37 Im vorliegenden Fall sieht die deutsche Regelung den Steuerabzug von Spenden an gemeinnützige Einrichtungen vor, die ihren Sitz in Deutschland haben und die weiteren Anforderungen der Regelung erfüllen, nimmt aber Spenden an Einrichtungen, die in einem anderen Mitgliedstaat ansässig und dort als gemeinnützig anerkannt sind, von dieser Steuervergünstigung aus.

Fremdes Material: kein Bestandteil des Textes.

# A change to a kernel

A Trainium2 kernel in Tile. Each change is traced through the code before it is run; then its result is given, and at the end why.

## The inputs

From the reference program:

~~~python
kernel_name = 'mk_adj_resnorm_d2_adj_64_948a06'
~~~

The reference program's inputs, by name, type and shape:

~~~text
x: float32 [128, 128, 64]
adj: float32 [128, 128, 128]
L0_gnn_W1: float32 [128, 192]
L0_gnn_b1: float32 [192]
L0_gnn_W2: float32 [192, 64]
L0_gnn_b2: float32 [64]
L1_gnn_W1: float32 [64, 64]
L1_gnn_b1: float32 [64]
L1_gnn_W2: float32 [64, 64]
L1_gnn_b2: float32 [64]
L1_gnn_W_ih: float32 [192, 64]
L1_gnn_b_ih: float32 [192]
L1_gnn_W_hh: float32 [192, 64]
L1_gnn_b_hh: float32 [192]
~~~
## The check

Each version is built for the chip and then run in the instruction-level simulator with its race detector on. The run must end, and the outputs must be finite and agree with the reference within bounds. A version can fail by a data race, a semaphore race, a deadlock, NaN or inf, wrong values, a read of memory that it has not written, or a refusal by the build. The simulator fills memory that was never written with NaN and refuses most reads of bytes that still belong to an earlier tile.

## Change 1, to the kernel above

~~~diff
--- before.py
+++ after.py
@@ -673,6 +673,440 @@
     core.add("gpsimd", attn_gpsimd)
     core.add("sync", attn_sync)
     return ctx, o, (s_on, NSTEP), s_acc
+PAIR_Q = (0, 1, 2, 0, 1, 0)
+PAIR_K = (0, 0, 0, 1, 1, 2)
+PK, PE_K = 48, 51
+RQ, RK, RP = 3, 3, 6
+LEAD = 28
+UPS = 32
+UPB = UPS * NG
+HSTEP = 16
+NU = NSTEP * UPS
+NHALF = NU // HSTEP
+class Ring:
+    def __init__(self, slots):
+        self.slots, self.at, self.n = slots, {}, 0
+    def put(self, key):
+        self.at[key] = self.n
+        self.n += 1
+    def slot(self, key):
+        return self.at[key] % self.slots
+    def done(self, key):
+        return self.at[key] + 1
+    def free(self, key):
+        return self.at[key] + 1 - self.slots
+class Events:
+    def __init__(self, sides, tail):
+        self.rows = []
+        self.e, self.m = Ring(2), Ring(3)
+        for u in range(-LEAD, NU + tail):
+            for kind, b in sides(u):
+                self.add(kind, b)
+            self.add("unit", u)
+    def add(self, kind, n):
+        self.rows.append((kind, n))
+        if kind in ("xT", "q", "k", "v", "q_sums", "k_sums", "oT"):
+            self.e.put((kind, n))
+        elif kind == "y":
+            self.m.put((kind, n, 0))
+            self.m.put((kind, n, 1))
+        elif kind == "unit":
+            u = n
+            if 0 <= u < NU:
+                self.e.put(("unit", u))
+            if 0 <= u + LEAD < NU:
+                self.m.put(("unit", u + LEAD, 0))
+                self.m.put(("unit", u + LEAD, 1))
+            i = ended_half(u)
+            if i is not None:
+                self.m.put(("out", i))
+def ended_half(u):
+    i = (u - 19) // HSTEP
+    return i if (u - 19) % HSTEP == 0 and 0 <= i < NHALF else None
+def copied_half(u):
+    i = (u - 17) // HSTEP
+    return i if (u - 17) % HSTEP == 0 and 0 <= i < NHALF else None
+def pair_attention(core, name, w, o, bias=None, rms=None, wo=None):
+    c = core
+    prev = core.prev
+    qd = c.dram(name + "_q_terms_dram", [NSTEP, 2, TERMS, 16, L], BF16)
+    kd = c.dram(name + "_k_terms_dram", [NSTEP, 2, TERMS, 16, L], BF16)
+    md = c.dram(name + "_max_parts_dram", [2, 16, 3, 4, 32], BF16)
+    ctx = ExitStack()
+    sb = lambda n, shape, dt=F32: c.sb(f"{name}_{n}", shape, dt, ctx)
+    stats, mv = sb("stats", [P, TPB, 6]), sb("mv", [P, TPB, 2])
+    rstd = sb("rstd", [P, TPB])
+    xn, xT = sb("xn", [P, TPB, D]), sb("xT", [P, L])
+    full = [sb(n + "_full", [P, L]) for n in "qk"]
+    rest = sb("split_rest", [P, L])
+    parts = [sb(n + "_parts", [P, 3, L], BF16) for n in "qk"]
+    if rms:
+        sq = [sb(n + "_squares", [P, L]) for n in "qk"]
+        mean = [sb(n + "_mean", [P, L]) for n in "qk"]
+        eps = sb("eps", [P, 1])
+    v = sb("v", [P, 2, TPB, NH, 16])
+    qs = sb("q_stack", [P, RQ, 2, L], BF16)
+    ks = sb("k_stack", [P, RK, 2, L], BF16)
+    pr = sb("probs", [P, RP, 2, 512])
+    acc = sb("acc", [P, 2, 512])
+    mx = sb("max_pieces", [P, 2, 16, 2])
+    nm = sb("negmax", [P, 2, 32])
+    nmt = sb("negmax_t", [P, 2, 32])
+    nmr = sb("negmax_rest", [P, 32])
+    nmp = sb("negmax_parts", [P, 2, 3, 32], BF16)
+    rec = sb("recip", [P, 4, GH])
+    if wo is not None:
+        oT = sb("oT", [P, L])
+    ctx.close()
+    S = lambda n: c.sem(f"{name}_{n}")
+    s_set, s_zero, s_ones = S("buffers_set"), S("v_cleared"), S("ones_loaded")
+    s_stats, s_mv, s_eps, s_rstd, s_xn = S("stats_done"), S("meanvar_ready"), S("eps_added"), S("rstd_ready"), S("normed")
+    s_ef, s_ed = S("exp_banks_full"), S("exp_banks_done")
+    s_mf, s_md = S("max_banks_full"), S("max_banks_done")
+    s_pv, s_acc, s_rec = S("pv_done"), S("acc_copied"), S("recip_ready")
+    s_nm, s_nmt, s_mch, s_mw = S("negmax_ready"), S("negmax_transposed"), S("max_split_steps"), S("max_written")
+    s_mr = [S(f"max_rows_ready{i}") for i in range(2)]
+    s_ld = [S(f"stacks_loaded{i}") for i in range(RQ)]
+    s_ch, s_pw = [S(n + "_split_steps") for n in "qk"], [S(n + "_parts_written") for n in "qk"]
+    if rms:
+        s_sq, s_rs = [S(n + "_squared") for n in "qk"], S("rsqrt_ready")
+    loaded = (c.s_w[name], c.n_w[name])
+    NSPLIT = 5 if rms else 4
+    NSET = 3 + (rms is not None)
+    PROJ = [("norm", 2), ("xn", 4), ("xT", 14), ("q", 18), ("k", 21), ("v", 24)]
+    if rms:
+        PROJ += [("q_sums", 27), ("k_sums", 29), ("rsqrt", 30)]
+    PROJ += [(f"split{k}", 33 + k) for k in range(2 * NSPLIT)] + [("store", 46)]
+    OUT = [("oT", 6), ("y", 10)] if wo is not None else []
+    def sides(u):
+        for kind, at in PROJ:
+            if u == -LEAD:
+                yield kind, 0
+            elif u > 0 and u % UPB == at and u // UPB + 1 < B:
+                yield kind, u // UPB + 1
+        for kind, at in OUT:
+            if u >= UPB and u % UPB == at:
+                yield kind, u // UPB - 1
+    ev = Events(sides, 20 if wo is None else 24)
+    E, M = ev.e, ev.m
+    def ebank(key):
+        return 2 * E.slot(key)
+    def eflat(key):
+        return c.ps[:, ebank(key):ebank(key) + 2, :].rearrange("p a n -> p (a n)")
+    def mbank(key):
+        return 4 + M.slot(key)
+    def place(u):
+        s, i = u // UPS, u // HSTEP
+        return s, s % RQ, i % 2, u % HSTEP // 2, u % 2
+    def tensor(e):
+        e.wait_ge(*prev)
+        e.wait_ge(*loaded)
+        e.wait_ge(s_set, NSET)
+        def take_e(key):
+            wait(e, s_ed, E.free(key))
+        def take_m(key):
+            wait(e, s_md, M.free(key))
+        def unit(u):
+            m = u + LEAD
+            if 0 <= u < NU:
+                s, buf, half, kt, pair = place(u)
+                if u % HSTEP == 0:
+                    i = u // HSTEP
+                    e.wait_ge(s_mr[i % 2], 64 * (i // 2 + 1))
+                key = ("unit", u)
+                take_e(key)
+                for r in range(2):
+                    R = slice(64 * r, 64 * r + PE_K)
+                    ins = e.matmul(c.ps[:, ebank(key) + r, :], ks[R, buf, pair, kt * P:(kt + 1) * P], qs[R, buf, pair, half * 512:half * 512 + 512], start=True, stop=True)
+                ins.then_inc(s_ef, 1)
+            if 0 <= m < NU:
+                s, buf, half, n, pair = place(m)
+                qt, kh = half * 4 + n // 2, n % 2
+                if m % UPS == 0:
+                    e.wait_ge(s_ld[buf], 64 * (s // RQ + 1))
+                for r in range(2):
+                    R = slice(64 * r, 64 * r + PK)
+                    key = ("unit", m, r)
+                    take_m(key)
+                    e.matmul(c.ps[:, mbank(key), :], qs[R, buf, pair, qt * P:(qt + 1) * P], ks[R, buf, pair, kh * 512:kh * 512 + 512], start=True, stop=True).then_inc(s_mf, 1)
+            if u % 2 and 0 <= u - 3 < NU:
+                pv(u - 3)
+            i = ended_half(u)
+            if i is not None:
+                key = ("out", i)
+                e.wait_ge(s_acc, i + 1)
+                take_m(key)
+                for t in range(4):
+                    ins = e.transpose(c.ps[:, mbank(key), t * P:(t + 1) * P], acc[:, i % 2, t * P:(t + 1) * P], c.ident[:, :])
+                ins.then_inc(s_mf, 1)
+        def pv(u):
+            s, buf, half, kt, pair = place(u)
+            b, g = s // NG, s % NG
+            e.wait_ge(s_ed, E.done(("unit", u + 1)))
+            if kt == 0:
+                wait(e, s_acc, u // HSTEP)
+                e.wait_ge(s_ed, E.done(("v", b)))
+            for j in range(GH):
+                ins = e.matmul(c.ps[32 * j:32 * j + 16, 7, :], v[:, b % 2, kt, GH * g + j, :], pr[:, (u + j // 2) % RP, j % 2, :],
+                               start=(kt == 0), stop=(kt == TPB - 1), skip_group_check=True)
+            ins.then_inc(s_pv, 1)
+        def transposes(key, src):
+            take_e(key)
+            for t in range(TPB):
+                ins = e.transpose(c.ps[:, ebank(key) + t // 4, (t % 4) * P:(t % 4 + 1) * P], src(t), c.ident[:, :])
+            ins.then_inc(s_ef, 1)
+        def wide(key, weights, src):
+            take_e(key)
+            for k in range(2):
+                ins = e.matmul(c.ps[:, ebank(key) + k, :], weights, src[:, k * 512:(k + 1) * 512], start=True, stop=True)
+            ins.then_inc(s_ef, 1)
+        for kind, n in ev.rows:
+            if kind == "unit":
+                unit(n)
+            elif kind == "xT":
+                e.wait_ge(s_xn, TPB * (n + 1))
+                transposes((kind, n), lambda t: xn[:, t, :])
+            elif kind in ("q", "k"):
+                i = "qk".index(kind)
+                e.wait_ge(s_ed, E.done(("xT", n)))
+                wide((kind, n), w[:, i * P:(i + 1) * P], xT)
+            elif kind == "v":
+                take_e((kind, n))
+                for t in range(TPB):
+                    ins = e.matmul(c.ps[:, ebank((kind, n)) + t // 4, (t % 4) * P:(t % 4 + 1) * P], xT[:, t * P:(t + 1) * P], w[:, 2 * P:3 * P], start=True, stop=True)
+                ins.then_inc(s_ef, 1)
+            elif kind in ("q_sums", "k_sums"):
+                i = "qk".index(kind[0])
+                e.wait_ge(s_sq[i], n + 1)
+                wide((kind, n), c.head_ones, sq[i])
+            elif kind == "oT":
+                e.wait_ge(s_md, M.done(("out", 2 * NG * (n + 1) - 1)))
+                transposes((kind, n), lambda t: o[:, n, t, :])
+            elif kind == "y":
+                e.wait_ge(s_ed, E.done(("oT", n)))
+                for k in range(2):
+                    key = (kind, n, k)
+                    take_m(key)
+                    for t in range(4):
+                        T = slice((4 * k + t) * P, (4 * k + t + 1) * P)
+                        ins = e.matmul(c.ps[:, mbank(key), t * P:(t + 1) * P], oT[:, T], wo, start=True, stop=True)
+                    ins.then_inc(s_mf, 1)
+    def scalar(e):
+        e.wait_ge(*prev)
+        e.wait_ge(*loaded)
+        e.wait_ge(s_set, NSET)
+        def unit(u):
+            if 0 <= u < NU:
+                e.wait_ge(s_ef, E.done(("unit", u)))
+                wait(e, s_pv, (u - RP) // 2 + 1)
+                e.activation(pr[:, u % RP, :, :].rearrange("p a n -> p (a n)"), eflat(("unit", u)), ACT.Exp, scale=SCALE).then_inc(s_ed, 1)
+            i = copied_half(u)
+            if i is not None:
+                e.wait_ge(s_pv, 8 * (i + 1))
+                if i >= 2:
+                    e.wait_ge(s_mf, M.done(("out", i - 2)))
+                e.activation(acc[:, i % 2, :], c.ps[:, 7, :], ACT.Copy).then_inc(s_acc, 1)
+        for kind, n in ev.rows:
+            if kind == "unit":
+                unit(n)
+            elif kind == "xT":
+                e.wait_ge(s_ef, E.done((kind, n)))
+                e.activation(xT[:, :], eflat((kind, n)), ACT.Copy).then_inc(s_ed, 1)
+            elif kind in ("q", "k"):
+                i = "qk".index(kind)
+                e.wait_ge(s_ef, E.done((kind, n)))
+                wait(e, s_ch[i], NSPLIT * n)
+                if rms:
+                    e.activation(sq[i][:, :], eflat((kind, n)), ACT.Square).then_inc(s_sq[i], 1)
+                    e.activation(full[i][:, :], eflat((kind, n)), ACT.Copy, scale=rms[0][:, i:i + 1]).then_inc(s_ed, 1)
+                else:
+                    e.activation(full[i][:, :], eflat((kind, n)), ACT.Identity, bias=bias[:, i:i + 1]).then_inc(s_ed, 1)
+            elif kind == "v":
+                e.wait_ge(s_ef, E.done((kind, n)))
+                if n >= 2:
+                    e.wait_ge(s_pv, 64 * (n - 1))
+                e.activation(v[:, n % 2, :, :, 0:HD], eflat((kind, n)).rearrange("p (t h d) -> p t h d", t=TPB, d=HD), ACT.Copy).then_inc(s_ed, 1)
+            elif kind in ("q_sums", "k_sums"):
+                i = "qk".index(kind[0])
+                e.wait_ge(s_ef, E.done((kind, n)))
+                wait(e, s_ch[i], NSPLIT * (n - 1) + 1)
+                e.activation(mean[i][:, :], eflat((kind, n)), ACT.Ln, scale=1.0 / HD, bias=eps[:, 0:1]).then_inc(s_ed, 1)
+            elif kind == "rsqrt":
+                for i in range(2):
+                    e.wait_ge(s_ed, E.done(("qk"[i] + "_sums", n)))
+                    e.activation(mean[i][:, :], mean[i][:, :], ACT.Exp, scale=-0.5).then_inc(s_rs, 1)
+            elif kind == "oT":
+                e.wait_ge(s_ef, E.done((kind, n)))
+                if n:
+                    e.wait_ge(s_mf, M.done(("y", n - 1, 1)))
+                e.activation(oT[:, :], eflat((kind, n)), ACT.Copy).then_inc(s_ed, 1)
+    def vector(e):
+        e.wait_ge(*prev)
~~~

38 Wie der Generalanwalt in den Nrn. 47 und 48 seiner Schlussanträge ausgeführt hat, ist die in Deutschland fehlende Abzugsfähigkeit von Spenden an als gemeinnützig anerkannte Einrichtungen, wenn sie in anderen Mitgliedstaaten ansässig sind, geeignet, sich negativ auf die Bereitschaft deutscher Steuerpflichtiger auszuwirken, an solche Einrichtungen zu spenden, da die Möglichkeit des Spendenabzugs das Verhalten des Spenders erheblich beeinflussen kann.
39 Eine solche Regelung stellt daher eine Beschränkung des freien Kapitalverkehrs dar, die gemäß Art. 56 EG grundsätzlich verboten ist.
40 Nach Art. 58 Abs. 1 Buchst. a EG berührt zwar Art. 56 EG nicht das Recht der Mitgliedstaaten, Steuerpflichtige mit unterschiedlichem Kapitalanlageort in ihrem Steuerrecht unterschiedlich zu behandeln.
41 Jedoch ist zwischen nach Art. 58 Abs. 1 Buchst. a EG erlaubten Ungleichbehandlungen und nach Art. 58 Abs. 3 EG verbotenen willkürlichen Diskriminierungen oder verschleierten Beschränkungen zu unterscheiden. Eine nationale Steuerregelung wie die im Ausgangsverfahren streitige, die zwischen inländischen und in einem anderen Mitgliedstaat ansässigen Einrichtungen unterscheidet, kann nämlich nur dann als mit den Vertragsbestimmungen über den freien Kapitalverkehr vereinbar angesehen werden, wenn die unterschiedliche Behandlung Situationen betrifft, die nicht objektiv miteinander vergleichbar sind, oder wenn sie durch einen zwingenden Grund des Allgemeininteresses wie die Notwendigkeit, die Wirksamkeit der steuerlichen Kontrollen zu gewährleisten, gerechtfertigt ist. Außerdem ist die unterschiedliche Behandlung nur dann gerechtfertigt, wenn sie nicht über das hinausgeht, was zum Erreichen des mit der fraglichen Regelung verfolgten Ziels erforderlich ist (vgl. in diesem Sinne Urteil Centro di Musicologia Walter Stauffer, Randnr. 32 und die dort angeführte Rechtsprechung).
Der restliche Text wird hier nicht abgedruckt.